Goal of the exercise
Find how many lines of the records hold the string "accessors" and reply with only that total.

Extracted entries
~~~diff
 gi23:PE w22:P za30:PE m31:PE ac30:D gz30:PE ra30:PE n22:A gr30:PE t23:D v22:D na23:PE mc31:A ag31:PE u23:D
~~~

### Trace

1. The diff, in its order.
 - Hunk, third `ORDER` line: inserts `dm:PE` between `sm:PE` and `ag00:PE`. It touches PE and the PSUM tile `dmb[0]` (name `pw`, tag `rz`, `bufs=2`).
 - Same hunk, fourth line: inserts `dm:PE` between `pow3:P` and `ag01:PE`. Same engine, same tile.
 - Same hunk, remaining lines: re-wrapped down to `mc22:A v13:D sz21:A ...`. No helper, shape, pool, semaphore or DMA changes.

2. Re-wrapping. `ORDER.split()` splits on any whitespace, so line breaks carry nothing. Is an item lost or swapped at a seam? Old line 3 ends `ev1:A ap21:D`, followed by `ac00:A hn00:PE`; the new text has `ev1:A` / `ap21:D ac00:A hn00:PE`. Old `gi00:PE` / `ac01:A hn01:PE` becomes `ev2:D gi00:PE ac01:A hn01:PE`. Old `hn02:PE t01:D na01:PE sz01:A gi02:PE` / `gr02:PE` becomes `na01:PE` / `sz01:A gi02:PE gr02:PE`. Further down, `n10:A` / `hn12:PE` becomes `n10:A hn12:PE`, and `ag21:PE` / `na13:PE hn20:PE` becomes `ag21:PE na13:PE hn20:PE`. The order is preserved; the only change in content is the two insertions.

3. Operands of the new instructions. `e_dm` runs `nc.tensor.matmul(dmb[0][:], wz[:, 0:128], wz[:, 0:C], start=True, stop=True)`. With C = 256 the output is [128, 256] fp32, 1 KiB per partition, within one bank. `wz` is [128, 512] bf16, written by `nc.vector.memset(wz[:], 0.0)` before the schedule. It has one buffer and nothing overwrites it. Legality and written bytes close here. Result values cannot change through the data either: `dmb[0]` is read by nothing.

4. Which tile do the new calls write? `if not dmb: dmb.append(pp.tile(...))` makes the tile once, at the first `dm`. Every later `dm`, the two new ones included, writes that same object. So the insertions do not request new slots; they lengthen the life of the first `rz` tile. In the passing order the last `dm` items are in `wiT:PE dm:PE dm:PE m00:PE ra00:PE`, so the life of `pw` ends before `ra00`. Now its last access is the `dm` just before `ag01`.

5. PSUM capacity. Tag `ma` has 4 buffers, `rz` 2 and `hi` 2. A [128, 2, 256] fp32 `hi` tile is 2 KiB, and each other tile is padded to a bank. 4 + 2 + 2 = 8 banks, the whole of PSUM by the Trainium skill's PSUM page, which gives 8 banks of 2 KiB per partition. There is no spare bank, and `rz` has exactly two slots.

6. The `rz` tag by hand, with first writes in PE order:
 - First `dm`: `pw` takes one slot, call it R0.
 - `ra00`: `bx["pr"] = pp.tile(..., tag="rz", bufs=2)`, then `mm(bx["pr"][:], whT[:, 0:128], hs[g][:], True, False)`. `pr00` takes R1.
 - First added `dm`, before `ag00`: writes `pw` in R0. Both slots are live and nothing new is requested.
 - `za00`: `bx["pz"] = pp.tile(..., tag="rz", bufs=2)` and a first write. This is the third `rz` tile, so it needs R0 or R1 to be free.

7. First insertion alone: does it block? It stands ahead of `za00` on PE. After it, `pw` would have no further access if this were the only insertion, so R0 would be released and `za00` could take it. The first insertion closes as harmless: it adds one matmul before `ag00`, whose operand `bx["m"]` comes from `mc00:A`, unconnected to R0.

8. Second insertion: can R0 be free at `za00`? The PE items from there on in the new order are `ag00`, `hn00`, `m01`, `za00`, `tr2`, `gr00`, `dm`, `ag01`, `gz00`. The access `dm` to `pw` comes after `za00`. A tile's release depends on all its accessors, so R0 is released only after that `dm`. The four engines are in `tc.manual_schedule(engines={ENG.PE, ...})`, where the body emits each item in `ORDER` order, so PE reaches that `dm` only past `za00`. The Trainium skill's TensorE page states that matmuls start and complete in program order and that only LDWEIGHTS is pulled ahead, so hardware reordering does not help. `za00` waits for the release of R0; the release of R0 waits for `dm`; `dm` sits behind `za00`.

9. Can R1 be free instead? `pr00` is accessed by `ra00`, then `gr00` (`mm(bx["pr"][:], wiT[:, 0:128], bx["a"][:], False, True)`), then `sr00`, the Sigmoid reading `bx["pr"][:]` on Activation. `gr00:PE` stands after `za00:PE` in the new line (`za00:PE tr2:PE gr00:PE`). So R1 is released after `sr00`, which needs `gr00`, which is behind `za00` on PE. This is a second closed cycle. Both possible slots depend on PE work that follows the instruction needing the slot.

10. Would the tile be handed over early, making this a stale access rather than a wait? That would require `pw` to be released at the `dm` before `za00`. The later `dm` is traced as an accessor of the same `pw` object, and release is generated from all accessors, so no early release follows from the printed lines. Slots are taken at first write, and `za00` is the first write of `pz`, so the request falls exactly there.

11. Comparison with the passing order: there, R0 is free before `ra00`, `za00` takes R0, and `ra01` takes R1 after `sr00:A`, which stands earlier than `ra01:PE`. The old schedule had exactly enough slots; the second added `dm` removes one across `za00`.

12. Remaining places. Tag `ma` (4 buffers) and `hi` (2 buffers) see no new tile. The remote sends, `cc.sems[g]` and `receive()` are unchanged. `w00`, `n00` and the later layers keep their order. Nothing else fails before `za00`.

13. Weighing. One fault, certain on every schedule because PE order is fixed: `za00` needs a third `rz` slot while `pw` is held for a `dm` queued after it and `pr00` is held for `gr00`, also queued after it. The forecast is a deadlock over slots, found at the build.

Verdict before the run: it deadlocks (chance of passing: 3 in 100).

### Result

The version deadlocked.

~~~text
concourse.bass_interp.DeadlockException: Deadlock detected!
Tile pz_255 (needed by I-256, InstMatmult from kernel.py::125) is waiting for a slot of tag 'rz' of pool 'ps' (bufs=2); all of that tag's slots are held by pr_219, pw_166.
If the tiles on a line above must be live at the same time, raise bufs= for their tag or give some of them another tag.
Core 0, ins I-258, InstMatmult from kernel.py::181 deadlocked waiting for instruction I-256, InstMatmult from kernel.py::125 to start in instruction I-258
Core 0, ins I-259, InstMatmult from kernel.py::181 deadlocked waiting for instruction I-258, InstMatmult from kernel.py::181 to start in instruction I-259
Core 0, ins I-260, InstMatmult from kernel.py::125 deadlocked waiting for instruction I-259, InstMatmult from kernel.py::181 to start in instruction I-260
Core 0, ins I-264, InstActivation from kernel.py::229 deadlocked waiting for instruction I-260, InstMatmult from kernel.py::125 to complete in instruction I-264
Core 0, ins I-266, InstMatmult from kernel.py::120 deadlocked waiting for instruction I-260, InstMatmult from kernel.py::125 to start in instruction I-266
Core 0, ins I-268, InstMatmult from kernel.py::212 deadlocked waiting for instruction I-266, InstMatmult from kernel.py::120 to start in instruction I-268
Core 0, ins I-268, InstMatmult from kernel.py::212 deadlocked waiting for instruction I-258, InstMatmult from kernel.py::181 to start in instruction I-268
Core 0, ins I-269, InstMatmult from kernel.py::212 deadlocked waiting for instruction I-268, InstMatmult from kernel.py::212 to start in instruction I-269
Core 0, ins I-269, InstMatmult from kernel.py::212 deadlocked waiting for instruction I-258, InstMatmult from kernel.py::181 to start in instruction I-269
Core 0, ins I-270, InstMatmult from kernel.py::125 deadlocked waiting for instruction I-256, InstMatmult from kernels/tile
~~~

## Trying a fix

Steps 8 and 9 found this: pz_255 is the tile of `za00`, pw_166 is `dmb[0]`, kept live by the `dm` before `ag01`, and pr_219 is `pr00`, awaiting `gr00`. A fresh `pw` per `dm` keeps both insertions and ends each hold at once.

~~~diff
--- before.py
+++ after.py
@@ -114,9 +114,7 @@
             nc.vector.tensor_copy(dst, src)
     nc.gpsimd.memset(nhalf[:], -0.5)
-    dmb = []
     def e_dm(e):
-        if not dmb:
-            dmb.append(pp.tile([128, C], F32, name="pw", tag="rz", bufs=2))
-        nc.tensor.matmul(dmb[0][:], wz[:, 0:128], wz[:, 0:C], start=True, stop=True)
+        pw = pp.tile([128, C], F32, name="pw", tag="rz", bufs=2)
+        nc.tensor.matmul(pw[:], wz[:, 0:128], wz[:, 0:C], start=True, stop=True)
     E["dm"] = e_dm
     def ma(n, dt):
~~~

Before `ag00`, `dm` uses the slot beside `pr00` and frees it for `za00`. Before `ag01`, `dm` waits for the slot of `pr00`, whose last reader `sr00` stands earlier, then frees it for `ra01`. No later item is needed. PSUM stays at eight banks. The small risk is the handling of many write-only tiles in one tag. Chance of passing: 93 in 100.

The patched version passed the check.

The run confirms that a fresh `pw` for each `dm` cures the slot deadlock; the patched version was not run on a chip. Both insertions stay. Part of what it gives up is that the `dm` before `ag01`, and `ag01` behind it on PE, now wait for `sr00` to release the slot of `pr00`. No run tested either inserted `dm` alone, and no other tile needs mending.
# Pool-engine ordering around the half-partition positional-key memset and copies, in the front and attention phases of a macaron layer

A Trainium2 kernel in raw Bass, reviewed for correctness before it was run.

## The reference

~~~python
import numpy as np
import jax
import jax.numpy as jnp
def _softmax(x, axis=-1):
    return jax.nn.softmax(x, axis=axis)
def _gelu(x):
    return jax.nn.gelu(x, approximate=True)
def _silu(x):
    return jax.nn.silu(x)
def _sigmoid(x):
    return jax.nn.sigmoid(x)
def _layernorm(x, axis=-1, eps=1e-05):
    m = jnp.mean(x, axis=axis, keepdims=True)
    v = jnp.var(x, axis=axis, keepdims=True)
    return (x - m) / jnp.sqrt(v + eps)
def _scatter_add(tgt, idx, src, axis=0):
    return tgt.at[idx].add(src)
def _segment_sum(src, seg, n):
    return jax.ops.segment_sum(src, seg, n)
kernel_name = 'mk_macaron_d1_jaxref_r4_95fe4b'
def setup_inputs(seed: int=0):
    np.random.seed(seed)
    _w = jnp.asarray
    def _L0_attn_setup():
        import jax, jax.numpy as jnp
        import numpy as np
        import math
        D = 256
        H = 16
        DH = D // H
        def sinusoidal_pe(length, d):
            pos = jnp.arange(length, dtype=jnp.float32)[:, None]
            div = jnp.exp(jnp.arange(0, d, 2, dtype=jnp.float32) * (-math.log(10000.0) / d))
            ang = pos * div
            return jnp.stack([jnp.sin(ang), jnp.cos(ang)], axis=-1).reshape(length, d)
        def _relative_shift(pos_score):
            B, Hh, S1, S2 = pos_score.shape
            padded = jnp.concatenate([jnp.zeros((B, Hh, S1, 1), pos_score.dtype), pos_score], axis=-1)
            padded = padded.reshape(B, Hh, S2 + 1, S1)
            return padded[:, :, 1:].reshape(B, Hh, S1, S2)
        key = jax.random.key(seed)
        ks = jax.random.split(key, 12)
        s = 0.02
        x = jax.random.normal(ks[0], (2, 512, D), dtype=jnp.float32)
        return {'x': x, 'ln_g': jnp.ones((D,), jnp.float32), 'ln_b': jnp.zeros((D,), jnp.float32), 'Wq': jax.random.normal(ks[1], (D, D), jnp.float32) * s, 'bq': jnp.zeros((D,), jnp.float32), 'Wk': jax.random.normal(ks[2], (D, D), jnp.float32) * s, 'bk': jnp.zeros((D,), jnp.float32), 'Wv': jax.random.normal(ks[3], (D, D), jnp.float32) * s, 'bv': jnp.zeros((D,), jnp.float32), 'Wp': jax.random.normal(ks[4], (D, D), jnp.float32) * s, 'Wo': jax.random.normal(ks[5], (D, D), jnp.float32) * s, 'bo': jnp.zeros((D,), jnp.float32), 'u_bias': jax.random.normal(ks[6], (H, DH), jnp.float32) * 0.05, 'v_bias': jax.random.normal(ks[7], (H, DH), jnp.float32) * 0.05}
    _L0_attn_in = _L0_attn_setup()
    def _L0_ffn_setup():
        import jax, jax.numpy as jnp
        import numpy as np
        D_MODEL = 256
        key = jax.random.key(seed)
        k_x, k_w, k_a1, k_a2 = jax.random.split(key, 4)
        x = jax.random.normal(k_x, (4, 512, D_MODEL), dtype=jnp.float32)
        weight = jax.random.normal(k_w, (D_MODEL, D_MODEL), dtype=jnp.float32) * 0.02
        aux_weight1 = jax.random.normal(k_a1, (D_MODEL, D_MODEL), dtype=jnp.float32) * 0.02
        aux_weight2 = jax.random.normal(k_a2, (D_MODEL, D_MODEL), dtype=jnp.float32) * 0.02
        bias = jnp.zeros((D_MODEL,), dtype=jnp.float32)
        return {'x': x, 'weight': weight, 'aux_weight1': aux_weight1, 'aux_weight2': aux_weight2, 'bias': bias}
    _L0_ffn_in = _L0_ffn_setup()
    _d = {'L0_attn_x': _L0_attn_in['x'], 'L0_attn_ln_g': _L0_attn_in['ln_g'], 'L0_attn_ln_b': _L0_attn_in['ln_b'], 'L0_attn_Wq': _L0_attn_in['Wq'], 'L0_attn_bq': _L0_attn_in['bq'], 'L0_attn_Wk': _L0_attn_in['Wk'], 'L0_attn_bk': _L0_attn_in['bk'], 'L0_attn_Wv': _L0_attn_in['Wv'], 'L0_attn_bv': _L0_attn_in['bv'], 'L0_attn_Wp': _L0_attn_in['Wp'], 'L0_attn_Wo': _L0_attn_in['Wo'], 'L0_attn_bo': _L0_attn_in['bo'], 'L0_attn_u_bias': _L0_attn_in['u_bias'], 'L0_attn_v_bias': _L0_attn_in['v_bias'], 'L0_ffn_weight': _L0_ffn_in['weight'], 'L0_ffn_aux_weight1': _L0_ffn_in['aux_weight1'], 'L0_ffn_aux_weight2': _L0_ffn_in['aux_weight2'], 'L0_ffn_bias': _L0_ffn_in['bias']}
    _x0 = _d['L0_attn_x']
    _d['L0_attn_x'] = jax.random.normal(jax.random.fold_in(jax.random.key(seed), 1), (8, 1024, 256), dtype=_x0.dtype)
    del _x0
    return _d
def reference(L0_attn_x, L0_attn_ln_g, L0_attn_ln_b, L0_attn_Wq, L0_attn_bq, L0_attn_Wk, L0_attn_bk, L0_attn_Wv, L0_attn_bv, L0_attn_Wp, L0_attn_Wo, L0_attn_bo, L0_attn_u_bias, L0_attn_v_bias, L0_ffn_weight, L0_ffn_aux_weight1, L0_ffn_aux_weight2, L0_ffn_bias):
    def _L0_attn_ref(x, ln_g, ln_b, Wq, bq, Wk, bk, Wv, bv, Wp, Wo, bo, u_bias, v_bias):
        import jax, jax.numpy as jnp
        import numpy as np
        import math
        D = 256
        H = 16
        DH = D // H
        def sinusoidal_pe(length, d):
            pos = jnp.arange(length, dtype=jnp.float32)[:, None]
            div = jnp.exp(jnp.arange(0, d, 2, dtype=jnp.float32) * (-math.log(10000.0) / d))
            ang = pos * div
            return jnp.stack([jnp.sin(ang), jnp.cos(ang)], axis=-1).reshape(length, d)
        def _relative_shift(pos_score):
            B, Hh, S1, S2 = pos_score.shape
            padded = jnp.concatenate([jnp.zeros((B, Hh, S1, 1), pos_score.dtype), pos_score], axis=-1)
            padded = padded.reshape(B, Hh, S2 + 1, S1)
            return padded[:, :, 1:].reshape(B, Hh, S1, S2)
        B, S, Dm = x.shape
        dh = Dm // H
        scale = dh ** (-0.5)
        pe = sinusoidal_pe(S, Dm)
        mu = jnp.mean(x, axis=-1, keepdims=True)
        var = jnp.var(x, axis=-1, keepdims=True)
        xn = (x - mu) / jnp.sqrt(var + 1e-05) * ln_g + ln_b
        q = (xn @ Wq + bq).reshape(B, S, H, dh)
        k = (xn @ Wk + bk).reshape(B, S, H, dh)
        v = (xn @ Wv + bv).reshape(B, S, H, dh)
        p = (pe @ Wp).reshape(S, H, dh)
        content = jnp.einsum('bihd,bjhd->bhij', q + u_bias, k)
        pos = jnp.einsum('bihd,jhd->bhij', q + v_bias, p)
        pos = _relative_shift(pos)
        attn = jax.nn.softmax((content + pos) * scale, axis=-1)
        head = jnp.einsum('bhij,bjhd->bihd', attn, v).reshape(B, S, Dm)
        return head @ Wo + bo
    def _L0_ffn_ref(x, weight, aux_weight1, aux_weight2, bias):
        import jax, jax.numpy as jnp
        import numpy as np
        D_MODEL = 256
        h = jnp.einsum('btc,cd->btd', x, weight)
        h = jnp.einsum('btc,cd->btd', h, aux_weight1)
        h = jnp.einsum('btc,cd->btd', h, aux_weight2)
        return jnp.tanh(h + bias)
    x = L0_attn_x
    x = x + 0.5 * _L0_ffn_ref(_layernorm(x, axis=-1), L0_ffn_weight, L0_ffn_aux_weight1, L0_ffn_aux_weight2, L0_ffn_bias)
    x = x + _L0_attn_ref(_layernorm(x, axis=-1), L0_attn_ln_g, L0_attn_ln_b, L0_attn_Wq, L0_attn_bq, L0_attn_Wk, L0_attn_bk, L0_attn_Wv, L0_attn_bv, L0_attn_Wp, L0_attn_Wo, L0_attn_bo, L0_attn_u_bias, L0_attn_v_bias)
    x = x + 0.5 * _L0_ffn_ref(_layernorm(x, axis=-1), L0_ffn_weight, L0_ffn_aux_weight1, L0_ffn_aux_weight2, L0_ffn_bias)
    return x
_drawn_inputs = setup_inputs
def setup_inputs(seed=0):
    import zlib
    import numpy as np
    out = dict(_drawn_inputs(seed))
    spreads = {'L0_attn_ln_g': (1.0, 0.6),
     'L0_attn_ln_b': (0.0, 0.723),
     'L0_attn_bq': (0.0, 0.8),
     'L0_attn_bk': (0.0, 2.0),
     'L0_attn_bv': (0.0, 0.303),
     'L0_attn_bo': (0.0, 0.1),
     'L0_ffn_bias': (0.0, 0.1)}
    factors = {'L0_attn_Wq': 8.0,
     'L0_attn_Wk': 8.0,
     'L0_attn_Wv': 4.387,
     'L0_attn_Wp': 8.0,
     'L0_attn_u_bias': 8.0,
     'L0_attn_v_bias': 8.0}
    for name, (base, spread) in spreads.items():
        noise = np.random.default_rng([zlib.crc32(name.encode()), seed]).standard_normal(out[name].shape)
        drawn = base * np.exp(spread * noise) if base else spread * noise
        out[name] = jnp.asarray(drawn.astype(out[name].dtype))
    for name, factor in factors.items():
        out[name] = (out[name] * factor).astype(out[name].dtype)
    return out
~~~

Response area
2